The Spectacle of Cruelty


Recently, an AI-generated video circulated online showing a crowned Donald Trump flying a fighter jet and dropping what appeared to be feces on protesters, including a well-known liberal influencer. Trump himself reposted it—cementing it not only on social media, but in the official Presidential Record (source) (a topic for another day, under “Digital Footprint”).


It looked like something a teenage boy might have made—and that’s exactly the point.

On the surface, it’s absurdist bathroom humor. But this isn’t new. Two decades ago (and continuing into 2025), educators were scrambling to fix the “reading crisis” among boys (source); many teachers reached for gross-out lit (source)—books packed with pranks, farts, sarcasm, crass language, and potty humor. Anything to get reluctant readers turning pages. The intent was good: engagement first, rigor later.


But in hindsight, we were also teaching that reading—and by extension, thinking—could be purely about stimulation, not reflection. Some of those stories held empathy and humor; others simply rewarded the dopamine of disgust and the titillation of shock value.

This video takes that formula and weaponizes it. The same appeal to impulse that once got boys reading is now used to keep them watching.


The Dopamine of Mockery


The adolescent brain is a perfect storm of risk, reward, and belonging. The limbic system, which is the emotional, dopamine-driven center, develops long before the frontal lobe, which handles impulse control. In that gap, mockery feels like victory.


Across social media, mockery has become a kind of sport, in what some corners call the ‘owning the libs’ meme economy. It feeds directly into adolescents’ craving for dominance and belonging. Meanness and cruelty become a shortcut to power and connection. The radicalization corner of the internet doesn’t sell ideas; it sells feeling. Each share, each laugh, delivers a hit of dopamine that reinforces identity: We’re the ones who get it. They’re the joke.

When belonging depends on ridicule, empathy withers. Cruelty isn’t a side effect—it’s the product, the normalization of nastiness.


Propaganda Disguised as Humor


Philosopher, writer, academic, and author of How Fascism Works, Jason Stanley (source) argues that propaganda doesn’t just spread falsehoods, it teaches audiences emotional habits. It conditions people to feel empathy for some and indifference toward others.


The Trump fighter-pilot video is a perfect example of how that conditioning works:

  • Identification – Viewers align with the powerful figure, flying high.

  • Dehumanization – Targets are literally demeaned, stripped of dignity.

  • Reinforcement – Humor delivers a dopamine reward for laughing along.


It’s not simply a joke; it’s training. Repetition across social media channels and TikTok edits normalizes contempt and embeds emotional scripts that outlast the punchline.


The Crisis of Role and Belonging


Boys today are starving for role models and meaning, and falling behind in nearly every aspect of their lives (source). They want to know what it means to be strong, funny, and respected in a world where they often feel their contributions aren’t wanted. Online, they find endless influencers ready to affirm their worth with cruelty disguised as confidence.

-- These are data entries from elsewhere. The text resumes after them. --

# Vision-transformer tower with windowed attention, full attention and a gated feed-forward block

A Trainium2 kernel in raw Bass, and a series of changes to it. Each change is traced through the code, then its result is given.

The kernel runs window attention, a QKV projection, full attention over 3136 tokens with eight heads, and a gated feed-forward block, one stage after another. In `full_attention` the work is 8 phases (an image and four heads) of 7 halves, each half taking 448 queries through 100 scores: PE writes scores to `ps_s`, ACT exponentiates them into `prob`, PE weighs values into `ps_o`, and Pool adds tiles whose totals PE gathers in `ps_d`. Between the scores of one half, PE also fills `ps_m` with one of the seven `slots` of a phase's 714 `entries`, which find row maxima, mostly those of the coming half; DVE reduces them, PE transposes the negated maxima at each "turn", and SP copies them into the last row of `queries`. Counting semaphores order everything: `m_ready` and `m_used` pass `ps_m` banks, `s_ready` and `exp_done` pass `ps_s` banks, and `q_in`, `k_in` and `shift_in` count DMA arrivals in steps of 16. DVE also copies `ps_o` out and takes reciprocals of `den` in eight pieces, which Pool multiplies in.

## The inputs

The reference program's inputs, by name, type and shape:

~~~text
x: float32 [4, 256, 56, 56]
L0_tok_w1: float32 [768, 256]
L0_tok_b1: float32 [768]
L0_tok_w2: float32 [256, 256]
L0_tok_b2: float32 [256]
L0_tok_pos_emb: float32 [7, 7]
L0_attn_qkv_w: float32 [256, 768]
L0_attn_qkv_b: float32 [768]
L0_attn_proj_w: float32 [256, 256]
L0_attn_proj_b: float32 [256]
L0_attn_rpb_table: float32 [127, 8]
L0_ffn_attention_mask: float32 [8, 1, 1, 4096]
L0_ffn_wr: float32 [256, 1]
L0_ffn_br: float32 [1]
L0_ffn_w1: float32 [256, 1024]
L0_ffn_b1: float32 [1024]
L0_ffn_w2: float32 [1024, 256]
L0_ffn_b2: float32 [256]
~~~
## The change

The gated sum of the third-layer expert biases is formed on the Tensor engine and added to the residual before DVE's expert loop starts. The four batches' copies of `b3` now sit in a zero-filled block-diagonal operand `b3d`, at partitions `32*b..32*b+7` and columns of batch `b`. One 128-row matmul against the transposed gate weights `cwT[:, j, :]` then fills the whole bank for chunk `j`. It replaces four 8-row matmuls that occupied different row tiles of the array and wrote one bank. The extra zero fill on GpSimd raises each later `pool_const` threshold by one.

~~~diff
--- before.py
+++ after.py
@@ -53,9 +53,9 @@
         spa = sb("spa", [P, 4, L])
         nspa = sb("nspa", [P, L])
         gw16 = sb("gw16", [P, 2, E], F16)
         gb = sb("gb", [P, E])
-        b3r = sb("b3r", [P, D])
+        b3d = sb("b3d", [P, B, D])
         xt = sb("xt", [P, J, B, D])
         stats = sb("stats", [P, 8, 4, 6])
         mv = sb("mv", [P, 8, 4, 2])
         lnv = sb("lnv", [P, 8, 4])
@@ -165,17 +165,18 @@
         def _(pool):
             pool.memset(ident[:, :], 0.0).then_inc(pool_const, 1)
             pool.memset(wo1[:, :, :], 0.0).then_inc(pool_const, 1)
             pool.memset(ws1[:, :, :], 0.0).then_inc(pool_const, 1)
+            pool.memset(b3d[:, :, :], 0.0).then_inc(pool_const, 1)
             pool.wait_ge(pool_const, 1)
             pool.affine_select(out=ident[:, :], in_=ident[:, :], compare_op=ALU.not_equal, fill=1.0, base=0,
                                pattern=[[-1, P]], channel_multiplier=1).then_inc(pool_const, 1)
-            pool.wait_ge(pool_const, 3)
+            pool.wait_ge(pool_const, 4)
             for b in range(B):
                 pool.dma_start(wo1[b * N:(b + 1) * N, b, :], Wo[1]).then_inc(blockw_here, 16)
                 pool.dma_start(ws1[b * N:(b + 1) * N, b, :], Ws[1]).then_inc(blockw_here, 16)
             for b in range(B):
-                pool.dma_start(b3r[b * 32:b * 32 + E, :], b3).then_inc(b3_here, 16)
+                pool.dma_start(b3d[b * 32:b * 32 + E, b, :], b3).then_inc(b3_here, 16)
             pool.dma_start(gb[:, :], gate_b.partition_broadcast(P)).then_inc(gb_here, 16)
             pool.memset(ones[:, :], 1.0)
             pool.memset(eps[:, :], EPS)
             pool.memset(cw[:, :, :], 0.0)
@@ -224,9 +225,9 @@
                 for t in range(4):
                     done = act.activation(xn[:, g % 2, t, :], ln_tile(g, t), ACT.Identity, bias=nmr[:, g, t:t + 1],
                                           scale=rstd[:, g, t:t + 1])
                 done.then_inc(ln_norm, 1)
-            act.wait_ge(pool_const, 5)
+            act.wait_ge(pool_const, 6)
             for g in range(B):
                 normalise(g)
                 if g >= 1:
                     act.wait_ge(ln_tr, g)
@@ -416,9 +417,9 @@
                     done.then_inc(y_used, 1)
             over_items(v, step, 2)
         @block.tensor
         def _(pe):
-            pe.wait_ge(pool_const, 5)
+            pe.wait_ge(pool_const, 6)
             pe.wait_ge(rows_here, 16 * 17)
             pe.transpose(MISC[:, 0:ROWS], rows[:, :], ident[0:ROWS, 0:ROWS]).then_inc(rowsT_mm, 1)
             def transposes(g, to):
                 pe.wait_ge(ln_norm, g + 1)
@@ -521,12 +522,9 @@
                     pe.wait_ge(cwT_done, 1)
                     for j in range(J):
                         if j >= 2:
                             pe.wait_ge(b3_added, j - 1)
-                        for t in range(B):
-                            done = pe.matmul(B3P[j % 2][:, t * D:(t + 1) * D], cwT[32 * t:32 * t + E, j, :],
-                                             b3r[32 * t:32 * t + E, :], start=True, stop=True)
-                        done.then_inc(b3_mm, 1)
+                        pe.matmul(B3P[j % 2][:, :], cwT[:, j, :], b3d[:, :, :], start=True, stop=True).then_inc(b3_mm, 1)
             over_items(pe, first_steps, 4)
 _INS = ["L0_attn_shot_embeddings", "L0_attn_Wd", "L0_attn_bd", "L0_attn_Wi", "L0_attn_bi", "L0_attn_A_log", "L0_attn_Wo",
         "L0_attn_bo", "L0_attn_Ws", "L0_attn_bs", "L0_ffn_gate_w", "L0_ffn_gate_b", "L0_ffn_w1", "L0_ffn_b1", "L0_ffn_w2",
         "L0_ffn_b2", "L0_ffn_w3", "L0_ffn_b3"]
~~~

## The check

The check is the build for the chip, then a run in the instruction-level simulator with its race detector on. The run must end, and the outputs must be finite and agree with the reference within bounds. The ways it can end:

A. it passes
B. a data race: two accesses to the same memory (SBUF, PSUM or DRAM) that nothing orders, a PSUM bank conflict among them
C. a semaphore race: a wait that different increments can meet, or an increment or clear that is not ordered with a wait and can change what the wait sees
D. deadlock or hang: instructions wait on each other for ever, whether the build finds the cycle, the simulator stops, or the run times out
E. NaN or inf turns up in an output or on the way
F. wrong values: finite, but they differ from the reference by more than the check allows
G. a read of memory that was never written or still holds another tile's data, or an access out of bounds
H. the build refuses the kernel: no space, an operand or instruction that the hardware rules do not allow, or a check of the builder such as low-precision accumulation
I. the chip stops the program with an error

Online radicals aren’t recruiting with manifestos anymore; they are recruiting with memes, AI-generated videos, and influencer stitches. It offers belonging without vulnerability, humor without empathy, and masculinity without responsibility.

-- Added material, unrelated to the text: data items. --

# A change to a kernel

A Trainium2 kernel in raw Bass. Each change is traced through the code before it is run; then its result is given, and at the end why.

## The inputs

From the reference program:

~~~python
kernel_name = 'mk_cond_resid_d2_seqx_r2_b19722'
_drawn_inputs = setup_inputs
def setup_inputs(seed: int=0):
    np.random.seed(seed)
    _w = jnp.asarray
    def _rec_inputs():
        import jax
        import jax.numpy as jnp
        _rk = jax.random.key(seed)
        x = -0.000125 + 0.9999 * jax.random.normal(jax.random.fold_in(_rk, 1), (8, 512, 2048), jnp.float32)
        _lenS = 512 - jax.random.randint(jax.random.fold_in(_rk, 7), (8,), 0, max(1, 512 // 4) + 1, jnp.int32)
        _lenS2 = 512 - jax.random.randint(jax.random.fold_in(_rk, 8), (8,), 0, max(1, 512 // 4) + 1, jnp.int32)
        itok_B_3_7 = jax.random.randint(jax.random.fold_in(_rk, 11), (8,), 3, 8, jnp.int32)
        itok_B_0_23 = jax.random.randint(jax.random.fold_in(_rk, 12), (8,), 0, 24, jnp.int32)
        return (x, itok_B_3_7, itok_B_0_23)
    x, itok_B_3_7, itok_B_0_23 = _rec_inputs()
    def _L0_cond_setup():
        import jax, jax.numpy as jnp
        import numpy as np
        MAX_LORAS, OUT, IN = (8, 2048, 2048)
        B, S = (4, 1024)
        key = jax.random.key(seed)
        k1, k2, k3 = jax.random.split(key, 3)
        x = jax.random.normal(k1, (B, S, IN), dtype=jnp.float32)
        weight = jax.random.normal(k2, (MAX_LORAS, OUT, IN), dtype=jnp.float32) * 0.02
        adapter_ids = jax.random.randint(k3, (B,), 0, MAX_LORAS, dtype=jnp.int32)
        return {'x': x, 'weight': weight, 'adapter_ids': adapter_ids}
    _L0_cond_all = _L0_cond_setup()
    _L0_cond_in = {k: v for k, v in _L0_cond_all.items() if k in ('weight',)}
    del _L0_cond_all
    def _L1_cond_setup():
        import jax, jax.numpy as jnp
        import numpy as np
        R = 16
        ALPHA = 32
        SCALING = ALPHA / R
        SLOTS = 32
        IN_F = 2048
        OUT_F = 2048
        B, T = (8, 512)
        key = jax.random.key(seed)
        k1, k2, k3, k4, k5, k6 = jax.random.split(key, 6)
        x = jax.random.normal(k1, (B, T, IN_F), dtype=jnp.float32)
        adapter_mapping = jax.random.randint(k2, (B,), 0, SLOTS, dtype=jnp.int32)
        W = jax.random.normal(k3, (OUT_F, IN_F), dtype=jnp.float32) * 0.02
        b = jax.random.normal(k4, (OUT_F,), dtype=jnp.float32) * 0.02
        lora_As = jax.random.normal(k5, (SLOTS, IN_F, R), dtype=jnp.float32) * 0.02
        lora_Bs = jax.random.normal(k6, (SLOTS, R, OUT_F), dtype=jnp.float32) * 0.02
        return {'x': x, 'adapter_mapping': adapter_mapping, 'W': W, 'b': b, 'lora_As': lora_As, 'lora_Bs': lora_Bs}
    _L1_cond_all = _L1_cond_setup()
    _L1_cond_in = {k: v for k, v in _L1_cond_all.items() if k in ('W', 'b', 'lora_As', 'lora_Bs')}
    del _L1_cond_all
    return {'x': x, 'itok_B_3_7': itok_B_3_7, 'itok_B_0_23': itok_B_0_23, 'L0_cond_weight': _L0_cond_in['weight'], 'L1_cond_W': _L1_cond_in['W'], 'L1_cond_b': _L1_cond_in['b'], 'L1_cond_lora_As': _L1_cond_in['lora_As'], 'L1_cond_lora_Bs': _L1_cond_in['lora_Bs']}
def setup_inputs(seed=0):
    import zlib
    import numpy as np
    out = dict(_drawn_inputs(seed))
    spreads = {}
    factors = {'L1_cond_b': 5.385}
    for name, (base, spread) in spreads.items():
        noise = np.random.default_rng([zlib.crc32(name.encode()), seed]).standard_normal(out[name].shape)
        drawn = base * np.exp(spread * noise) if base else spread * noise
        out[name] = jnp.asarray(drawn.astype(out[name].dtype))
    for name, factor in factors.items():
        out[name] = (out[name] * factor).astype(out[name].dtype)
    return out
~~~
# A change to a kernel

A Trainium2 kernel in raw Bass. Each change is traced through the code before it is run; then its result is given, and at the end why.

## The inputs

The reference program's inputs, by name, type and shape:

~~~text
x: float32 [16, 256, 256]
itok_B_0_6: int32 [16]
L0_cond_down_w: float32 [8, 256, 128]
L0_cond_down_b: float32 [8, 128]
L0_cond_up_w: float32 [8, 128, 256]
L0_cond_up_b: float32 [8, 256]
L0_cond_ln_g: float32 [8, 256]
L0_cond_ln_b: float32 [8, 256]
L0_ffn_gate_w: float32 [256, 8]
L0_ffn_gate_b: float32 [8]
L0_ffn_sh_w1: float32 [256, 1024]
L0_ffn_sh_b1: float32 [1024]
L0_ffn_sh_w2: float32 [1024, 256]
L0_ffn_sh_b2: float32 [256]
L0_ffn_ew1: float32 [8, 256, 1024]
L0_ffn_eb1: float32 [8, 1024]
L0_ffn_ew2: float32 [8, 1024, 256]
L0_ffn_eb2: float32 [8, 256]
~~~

That’s why media literacy education must evolve. Fact-checking alone won’t reach the heart of this problem. We need to teach kids to spot emotional manipulation, not just misinformation.


The key media literacy question today isn’t just “Is this true?” but “Why does it feel good to agree with this?” The Trump poop video may be fake, but the rush of validation an adolescent feels while watching it is entirely real.


Reclaiming Empathy Through Real Community


The antidote to online radicalization isn’t censorship, it’s connection.We have to pull boys out of algorithmic isolation and into real-world communities where laughter doesn’t depend on humiliation and belonging isn’t built on dominance.


Sports teams, arts programs, and service learning aren’t luxuries—they’re counter-narratives. They show boys what genuine camaraderie feels like, where connection isn’t earned through ridicule but through shared effort.


In schools, we need to value learning experiences that slow students down, such as projects that ask for reflection, self-expression, and authentic engagement with human stories.


Classrooms should offer space for structured debate and dialogue, where disagreement follows rules of respect and argument requires substance, not insult. When humor and conflict happen face-to-face, empathy has a chance to return.


In classrooms, teachers can model critical humor (source)—satire that punches up, not down, and intentionally looks at the social implications of humor.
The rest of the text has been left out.